I started following that project cars thread a bit more, and I'll be honest I'm a little baffled. I thought I've figured out everything for GNM after reading the Naughty Dog slide decks, and I had fully assumed that it contained all the major features of DX12 - if not had access to more.

So... I read this from the developer
http://forum.projectcarsgame.com/showthread.php?27276-A-question-to-the-devs-about-the-frame-rate-issue&p=942715&viewfull=1#post942715

and that leads me to believe that perhaps GNM does have some limitations somewhere? What major feature could it be missing? I assume it's the multithreaded command buffer, but I swear I was looking at one with the Naughty Dog slides.
 
This guy also says: "It gives us more control over multi-threading which in turn has less CPU overhead. Our engine is massively multi-threaded.

The render team can talk more on the technicalities as it's rocket science to me."

Assuming that he is right though for the sake of it, then it would confirm PCars runs GNMX, which is Sony's path for easy DirectX ports ...
 
This guy also says: "It gives us more control over multi-threading which in turn has less CPU overhead. Our engine is massively multi-threaded.

The render team can talk more on the technicalities as it's rocket science to me."

Assuming that he is right though for the sake of it, then it would confirm PCars runs GNMX, which is Sony's path for easy DirectX ports ...

Yep, that's a reasonable assumption. Why would directx12 tech would improve the PS4 game if the devs weren't using GNMX as we already know draw calls using GNM are already light as a feather on the CPU?

This is interesting too:
Ian Bell said:
Also, and less impressively, the 5ish% improvement we've found on Xbox One also adds a little to PS4.

The best part though is here, I love this:

Random Guy said:
Can you at least say whether the PS4 is using 6 cores or more?

Ian Bell said:
We're using every core

:LOL:
 
Hmmm. Not sure. I've been posting less because I've finally learned my lesson as to what was said earlier which is deciphering the truth from a long list of telephone is like looking to make gold from copper and bronze.

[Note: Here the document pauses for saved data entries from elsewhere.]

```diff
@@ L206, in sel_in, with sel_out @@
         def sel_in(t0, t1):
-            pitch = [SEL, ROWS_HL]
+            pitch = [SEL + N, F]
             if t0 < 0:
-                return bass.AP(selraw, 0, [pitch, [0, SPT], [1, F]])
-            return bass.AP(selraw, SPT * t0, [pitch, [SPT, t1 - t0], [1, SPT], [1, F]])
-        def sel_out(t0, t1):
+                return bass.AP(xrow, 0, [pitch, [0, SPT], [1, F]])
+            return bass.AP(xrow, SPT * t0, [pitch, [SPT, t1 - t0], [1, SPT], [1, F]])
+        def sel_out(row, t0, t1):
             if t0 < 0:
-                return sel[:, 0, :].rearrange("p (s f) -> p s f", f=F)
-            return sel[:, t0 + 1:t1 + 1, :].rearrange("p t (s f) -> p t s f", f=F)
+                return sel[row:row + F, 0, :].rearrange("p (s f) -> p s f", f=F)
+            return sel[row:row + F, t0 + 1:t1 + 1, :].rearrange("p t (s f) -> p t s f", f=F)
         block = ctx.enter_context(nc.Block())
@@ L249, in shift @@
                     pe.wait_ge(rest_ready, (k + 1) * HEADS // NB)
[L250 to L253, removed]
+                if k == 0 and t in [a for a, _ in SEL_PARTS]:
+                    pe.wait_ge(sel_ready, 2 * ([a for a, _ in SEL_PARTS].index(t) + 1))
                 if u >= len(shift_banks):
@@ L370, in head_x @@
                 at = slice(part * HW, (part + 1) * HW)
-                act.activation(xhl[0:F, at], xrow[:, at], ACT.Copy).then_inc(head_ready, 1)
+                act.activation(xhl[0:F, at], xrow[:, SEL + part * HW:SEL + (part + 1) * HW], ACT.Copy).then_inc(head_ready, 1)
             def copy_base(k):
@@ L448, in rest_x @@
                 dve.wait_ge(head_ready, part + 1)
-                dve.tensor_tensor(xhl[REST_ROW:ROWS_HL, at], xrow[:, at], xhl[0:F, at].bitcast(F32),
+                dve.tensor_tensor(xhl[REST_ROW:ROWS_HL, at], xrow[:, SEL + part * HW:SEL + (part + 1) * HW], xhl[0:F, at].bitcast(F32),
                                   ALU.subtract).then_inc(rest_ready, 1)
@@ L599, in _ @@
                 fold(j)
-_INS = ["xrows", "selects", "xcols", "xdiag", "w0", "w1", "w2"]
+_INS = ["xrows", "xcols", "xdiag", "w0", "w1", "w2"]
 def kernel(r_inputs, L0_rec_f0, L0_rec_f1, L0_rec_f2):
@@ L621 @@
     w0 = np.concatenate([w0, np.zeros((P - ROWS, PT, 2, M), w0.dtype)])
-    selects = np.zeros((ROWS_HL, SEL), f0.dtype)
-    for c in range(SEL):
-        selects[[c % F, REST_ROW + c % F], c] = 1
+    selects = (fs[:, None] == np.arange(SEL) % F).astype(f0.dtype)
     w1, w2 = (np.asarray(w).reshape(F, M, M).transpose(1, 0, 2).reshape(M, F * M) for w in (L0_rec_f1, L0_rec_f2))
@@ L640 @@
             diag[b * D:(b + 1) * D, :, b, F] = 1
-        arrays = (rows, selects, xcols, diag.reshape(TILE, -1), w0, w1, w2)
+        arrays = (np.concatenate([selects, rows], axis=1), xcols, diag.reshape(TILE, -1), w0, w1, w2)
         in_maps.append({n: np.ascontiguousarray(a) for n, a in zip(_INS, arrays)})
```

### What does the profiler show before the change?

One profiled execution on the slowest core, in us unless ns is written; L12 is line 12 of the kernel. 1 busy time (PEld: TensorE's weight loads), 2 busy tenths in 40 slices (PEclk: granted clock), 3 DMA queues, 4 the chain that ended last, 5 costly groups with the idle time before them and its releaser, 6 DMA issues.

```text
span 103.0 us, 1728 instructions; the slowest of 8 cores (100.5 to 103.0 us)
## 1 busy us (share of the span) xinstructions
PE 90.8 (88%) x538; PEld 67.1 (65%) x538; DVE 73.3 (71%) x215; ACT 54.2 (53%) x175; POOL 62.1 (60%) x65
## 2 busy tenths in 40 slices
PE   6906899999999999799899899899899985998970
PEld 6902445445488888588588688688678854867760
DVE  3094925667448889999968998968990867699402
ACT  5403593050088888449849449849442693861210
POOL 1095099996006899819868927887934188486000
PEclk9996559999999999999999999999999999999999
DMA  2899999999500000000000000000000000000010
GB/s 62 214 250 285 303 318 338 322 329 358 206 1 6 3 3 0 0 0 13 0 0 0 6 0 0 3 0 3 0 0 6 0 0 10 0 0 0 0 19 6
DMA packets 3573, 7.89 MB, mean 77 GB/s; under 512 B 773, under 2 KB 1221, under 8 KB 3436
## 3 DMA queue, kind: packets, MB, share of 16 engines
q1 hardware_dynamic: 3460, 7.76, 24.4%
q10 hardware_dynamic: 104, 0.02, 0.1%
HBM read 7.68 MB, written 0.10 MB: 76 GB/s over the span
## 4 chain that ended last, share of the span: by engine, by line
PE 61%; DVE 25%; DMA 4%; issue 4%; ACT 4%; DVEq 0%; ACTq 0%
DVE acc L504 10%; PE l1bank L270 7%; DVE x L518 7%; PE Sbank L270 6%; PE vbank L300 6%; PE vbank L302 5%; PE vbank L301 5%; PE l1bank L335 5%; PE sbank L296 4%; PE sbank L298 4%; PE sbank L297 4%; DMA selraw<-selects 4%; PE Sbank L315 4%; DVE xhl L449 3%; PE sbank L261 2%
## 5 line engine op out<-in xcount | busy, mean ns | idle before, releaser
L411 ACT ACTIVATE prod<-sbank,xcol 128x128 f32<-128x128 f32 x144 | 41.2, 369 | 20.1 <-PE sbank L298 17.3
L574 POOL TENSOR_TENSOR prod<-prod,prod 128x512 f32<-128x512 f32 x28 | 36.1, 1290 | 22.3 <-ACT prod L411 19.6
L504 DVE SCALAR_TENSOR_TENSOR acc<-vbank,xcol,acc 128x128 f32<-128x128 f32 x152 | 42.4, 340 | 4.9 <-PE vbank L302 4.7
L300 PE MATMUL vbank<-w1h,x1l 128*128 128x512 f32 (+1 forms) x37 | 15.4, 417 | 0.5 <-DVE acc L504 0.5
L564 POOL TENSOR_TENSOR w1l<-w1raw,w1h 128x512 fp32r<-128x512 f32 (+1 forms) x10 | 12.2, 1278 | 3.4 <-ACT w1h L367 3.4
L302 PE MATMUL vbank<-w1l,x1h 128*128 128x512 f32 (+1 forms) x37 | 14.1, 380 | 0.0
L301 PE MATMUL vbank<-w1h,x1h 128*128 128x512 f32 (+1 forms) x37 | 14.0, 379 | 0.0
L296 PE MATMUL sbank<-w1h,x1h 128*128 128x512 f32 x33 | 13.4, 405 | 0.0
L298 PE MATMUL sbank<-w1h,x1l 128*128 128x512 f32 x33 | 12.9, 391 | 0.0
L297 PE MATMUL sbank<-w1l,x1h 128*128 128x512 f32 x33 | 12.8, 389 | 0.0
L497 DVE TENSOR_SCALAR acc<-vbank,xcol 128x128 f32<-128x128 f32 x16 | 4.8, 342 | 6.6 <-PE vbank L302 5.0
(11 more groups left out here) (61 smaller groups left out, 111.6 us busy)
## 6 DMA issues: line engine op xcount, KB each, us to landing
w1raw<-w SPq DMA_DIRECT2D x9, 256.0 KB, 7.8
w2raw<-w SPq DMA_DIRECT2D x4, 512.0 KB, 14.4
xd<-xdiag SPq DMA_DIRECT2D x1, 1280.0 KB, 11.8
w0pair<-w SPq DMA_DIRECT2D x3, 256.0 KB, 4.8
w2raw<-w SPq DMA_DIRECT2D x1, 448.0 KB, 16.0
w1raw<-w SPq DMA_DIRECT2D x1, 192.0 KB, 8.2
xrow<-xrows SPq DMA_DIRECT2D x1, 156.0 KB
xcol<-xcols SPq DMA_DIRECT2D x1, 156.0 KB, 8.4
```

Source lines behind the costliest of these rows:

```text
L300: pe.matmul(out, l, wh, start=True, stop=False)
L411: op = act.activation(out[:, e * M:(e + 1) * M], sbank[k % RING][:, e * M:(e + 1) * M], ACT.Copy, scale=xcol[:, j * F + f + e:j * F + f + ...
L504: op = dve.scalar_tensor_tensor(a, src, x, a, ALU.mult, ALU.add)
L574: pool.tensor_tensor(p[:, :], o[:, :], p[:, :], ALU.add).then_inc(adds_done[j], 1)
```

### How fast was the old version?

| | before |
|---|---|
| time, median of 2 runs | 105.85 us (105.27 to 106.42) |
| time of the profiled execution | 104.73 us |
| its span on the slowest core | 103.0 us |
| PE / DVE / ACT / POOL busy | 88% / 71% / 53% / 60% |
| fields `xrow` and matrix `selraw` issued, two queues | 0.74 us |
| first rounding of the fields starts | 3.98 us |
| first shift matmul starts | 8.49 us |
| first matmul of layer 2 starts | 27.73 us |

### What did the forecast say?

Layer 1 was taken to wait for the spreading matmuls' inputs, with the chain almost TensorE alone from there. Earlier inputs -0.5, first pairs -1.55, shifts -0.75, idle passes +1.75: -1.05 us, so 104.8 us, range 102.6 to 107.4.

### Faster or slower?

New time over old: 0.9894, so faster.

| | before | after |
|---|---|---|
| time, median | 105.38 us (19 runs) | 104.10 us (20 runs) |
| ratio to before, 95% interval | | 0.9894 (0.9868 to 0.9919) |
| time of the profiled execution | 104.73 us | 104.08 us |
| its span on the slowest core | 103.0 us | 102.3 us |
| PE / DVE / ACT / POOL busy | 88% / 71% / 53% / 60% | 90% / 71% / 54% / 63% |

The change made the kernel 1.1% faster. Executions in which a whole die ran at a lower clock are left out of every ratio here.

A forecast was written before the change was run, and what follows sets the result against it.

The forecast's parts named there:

Without a proper source to be believed, we are just left with guessing. I do not see why PCars would be running GNMX to be honest. They wrote earlier in that thread that their render team is amazing and they have really spent a lot of time optimizing the game for all platforms. GNM seems like a simple and obvious win but I could be wrong. They do cite that there is so much more that could be done with their platform. But I am thinking they are referring to async compute.
 
I see folks using Phil Spencer's comments regarding modest gains the bone from dx12 as being modest as a reason that the project cars gains of 30-40% can't be true. That is nonsense. 30% is the very low end of modest at best. Even 2 x performance would still be modest gains.
 
A 30% improvement to the frame rate would be massive, not modest. Now if "performance" is really just a reference to a specific part of the render pipeline and the resultant frame rate improvement is 0-5% depending on the scene, then that could be considered modest.
 
Eh, DirectX on Xbox has never been just DirectX save perhaps on the original one. 360 already wasn't drawcall limited at all, for instance.
 
I see folks using Phil Spencer's comments regarding modest gains the bone from dx12 as being modest as a reason that the project cars gains of 30-40% can't be true. That is nonsense. 30% is the very low end of modest at best. Even 2 x performance would still be modest gains.
You'd consider a 30% pay rise a modest increase? 30% less revenue in a year a modest decrease? 30% faster on your personal best lap time a modest improvement? You're a difficult man to please! (Now substitute those 30% with 100% as per your notion of doubling being modest!).
 
Hmmm. Not sure. I've been posting less because I've finally learned my lesson as to what was said earlier which is deciphering the truth from a long list of telephone is like looking to make gold from copper and bronze.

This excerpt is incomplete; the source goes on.